Но Витихис предусмотрительно скопил в городе громадные запасы. Прямо против дворца был выстроен огромный деревянный сарай, и еще до своего похода на Рим Витихис наполнил его зерном. Склад этот был гордостью короля. Его запасов было за глаза достаточно на два месяца, а между тем, переговоры с королем франков шли успешно и подходили к концу, так что в течение этих двух месяцев войска франков должны появиться в Италии, и тогда Велизарий вынужден будет уйти.

Велизарий и Цетег также знали или подозревали это и потому всеми силами старались найти средство вынудить город к сдаче.
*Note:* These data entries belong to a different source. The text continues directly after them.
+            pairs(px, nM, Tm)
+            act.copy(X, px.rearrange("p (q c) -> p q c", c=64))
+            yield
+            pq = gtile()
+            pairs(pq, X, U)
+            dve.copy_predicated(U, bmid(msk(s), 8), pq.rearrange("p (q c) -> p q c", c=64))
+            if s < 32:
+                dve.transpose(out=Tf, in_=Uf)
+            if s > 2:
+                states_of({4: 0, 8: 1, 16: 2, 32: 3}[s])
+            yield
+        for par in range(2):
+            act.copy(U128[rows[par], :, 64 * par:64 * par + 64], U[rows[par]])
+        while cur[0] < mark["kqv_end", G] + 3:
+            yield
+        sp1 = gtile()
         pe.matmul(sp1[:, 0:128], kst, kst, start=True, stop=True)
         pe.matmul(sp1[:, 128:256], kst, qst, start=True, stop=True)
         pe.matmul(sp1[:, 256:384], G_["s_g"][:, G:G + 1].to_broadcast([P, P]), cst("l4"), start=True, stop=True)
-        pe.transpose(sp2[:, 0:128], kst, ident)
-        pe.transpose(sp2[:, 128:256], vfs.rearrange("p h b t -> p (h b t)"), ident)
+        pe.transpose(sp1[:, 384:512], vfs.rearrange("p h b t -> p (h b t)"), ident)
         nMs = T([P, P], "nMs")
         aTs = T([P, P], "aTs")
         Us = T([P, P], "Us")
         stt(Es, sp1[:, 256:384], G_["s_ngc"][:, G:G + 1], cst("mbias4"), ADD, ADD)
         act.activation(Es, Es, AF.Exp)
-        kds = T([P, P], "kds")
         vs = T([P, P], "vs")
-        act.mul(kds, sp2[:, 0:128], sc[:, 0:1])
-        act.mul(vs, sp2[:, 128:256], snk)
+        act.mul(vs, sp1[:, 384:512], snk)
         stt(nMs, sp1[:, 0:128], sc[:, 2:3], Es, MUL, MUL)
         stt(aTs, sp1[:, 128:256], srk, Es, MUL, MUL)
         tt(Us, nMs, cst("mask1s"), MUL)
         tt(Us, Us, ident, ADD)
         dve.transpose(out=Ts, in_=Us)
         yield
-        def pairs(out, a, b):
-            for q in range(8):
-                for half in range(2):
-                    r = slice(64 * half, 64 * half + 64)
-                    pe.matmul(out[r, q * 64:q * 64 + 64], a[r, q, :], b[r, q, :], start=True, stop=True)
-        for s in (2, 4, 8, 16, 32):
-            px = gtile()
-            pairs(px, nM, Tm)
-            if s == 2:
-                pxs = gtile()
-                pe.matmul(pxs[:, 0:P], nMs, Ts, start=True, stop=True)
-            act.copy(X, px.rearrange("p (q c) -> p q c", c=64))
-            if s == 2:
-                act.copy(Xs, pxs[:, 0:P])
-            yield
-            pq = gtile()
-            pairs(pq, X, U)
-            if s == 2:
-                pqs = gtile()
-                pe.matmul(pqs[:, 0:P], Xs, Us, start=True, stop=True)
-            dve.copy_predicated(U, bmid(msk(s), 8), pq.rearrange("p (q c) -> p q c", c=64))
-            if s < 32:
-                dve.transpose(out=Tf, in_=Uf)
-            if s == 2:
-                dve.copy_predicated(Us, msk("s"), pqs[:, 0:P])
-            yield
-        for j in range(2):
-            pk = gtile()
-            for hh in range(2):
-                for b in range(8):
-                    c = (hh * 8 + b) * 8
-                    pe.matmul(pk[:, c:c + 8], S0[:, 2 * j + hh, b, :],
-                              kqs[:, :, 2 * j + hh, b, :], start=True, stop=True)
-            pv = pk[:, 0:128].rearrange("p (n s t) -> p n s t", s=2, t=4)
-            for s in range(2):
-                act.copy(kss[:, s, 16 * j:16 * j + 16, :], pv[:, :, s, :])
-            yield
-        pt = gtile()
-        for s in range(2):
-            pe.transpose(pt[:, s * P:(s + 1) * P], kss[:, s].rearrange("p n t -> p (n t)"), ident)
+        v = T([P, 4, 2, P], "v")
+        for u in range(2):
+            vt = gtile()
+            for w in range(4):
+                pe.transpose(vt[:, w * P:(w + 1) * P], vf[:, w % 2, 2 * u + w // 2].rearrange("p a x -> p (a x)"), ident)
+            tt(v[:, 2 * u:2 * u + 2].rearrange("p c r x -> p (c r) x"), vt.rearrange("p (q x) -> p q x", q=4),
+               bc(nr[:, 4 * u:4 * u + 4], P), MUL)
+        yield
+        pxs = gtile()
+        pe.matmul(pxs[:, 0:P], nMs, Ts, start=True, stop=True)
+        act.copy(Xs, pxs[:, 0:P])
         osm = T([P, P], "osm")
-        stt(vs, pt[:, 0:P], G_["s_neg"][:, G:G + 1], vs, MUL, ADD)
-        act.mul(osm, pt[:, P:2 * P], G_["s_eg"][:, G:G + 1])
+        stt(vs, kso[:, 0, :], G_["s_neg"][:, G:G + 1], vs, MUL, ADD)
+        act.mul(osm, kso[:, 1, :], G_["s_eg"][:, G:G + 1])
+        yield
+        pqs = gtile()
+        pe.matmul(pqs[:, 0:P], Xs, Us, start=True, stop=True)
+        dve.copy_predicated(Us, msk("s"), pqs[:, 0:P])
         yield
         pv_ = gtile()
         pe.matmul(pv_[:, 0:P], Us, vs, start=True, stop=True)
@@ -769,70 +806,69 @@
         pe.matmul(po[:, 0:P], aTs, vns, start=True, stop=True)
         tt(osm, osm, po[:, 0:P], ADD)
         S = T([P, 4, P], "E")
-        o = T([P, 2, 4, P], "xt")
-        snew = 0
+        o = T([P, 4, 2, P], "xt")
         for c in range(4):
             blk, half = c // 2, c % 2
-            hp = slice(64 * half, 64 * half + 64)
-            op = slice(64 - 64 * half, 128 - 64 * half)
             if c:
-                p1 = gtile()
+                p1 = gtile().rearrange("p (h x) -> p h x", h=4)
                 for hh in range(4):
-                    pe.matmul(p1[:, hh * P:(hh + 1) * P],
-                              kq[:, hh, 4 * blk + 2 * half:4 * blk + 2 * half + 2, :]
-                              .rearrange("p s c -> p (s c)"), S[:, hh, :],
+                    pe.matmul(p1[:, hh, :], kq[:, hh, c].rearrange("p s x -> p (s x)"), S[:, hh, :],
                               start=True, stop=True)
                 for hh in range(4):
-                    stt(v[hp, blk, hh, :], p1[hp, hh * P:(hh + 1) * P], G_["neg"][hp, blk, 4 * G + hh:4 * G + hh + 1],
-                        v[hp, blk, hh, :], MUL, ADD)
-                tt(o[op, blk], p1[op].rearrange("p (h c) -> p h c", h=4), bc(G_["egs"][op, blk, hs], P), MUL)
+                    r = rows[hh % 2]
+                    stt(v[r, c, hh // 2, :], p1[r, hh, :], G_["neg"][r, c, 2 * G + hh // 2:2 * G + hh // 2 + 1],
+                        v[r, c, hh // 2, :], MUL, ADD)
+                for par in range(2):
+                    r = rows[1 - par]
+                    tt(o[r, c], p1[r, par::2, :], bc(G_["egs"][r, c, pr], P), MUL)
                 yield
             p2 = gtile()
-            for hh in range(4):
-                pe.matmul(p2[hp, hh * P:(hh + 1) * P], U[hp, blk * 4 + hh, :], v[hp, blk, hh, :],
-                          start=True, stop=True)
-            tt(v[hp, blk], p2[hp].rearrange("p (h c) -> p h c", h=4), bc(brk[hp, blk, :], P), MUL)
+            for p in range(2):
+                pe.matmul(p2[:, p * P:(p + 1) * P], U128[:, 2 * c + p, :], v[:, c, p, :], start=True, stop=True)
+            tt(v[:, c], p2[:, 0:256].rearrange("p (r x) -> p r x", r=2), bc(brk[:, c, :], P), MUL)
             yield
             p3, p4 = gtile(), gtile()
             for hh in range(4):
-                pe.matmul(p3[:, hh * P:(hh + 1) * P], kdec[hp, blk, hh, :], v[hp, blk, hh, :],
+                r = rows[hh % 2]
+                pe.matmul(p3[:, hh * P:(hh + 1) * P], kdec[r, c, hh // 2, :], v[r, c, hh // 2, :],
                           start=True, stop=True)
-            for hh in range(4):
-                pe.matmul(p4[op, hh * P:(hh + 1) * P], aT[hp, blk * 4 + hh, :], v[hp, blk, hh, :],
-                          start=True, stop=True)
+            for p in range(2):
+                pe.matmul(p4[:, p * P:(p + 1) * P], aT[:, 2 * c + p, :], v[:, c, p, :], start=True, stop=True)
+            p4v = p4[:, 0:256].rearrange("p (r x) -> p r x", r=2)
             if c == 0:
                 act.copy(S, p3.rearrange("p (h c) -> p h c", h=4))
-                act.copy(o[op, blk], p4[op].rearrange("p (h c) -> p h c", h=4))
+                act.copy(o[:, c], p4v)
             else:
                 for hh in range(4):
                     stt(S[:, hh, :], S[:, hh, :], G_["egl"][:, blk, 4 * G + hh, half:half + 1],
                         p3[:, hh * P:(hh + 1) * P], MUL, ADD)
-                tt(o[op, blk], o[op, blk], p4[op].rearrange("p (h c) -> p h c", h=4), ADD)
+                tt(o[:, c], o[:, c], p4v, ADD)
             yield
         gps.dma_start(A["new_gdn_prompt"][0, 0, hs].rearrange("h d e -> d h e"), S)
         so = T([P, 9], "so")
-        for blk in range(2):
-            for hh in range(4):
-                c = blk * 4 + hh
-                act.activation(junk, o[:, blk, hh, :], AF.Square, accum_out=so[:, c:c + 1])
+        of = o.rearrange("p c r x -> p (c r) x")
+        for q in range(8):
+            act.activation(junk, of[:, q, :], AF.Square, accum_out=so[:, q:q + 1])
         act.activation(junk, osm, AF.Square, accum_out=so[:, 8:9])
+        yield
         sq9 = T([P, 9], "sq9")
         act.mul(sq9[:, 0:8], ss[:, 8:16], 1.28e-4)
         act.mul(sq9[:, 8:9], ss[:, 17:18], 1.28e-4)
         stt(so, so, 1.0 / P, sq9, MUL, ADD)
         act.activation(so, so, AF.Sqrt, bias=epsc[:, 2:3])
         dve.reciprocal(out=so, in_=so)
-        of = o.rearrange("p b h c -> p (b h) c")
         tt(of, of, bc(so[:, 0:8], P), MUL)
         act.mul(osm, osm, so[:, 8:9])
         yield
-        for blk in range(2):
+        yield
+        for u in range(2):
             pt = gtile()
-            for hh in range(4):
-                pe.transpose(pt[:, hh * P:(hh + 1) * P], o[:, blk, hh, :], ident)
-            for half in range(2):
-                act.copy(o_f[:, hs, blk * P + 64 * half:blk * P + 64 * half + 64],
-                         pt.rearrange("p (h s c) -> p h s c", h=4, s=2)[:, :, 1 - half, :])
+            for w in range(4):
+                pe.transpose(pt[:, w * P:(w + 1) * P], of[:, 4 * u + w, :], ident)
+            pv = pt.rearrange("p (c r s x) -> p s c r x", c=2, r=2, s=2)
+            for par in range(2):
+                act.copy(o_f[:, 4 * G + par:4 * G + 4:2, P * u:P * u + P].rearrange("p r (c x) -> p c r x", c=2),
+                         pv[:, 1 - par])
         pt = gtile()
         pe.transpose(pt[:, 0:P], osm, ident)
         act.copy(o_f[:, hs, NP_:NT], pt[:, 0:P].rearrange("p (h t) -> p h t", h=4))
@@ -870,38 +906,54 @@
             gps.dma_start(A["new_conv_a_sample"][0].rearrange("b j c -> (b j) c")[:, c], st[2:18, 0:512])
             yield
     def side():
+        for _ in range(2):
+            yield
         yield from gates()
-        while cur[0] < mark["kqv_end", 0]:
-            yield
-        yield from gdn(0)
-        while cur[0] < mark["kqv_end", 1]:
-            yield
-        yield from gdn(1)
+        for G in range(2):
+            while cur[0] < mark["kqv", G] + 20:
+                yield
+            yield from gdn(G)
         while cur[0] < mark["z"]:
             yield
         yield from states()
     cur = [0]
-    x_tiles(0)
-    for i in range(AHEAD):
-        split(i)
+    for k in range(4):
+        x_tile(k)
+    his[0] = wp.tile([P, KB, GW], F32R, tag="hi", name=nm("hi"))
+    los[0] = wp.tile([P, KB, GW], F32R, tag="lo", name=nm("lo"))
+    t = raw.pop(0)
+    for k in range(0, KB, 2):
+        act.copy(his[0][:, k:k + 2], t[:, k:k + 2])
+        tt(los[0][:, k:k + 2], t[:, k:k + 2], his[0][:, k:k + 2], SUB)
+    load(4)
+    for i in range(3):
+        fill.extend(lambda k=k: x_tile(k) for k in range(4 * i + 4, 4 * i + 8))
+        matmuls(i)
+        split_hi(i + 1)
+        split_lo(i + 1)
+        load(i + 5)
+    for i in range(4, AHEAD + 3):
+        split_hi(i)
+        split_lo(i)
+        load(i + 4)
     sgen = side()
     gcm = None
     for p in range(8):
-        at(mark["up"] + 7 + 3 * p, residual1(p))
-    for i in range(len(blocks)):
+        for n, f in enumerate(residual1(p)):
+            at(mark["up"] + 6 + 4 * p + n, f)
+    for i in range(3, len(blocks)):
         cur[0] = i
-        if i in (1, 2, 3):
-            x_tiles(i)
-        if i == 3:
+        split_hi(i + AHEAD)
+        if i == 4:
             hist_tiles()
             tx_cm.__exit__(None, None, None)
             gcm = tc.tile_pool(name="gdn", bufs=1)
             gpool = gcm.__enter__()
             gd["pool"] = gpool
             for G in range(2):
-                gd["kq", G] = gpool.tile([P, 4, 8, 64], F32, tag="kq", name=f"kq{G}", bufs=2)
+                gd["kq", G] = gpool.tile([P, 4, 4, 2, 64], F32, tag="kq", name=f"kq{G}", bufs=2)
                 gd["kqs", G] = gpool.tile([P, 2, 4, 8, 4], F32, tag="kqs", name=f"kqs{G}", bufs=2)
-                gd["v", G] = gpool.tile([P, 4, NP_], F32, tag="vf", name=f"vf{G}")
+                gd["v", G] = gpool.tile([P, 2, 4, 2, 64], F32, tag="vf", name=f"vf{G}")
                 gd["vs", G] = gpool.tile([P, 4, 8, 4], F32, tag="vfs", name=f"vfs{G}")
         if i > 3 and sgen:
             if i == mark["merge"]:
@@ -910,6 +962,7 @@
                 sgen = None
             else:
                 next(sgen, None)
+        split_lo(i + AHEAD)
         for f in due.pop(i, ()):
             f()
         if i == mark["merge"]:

Префект прежде всего решил снова завести тайные сношения с Матасунтой. Но теперь это было очень трудно: с одной стороны – готы зорко охраняли все выходы из города, а с другой – и сама Матасунта сильно изменилась в последнее время. Она ожидала быстрого падения короля, а такое долгое промедление утомило ее, и страшные страдания готов, которые падали в битвах, от голода и болезней, поколебали ее. Ко всему этому прибавилась еще сильная перемена в самом короле: недавно здоровый, крепкий, бодрый, он стал недомогать, и душа его была угнетена молчаливой, но глубокой скорбью. Хотя Матасунта и воображала, что ненавидит его всеми силами души, но эта ненависть была только скрытой любовью, и вид его глубокой скорби сильно печалил ее. В минуту гнева она охотно увидела бы его мертвым, но не могла выносить, как тоска изо дня в день разрушала его силы. Причем, с прибытием в Равенну ей показалось, что и в обращении его с ней произошла перемена.